Alina Mungiu-Pippidi and Iva Parvanova just released a report on corruption in 41 European nations, EU members plus those seeking to join the EU and those that neighbor these countries. A joint publication of Bridge//Gap and LUISS, the highlights include:
- Non-EU states (Norway, Switzerland, UK) outperform most EU members, while Turkey and Bosnia lag furthest behind.
- Accession countries and new member states perform well on transparency indicators, sometimes better than more developed countries.
- Oligarchization is on the rise, especially in Turkey, Cyprus and Hungary.

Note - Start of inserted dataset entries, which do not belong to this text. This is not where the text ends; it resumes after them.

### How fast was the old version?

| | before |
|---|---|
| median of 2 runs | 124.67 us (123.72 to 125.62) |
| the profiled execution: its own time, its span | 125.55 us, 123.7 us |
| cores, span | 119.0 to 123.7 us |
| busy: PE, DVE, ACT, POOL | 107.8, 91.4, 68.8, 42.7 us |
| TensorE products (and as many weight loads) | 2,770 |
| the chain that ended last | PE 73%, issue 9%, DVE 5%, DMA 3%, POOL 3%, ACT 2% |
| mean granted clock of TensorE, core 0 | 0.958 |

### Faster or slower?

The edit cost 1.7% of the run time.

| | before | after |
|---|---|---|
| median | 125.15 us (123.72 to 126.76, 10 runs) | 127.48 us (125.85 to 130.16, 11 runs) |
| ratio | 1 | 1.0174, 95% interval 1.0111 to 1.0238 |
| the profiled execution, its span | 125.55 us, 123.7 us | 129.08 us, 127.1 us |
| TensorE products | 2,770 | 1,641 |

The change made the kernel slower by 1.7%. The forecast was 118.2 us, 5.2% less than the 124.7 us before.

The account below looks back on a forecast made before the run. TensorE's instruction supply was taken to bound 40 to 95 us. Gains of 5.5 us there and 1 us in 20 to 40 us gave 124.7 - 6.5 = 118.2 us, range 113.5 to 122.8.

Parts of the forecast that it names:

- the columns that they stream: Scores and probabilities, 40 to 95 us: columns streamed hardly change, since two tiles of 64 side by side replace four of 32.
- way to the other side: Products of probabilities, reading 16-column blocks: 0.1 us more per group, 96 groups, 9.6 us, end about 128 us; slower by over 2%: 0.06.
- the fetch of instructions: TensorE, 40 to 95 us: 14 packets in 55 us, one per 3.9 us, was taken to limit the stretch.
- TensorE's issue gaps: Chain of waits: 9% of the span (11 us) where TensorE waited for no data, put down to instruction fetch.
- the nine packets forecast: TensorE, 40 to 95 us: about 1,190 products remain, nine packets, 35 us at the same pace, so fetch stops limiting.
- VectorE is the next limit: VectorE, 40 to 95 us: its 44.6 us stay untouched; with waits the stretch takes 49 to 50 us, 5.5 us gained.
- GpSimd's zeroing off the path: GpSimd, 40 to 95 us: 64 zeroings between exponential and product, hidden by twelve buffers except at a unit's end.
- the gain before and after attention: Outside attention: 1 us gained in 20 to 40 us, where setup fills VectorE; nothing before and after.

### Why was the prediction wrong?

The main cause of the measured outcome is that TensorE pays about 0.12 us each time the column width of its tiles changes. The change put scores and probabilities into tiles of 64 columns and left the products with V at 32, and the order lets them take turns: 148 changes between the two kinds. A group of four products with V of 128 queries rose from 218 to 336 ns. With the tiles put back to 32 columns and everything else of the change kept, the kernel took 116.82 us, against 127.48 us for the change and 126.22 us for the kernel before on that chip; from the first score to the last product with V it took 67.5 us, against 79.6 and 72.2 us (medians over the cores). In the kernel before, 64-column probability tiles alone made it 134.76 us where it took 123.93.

Packed with useful, objective information on trends in corruption and measures to curb it, the authors find the EU still needs to more to assess the extent and nature of corruption across the 41, recommending it “integrate national-level data across Member and candidate states, enabling cross-border tracking of individuals and companies involved in corruption through unified risk indicators.” They urge implementation of a “pan-European disbarment system …to prevent chronic-offender favorite companies from accessing public contracts.” In addition, they emphasize that corruption risks in public procurement should be managed at the contracting agency level “with officials held accountable for transparency and integrity benchmarks” rather than solely relying on after the fact criminal prosecutions.
The full text of the report is at: https://leap.luiss.it/publication-research/publications/a-mungiu-pippidi-i-parvanova-upholding-intergrity-the-causes-and-trends-of-corruption-risk-in-europe-41/.
Very helpful article! The idea of blocking corrupt companies from getting public contracts is a great one.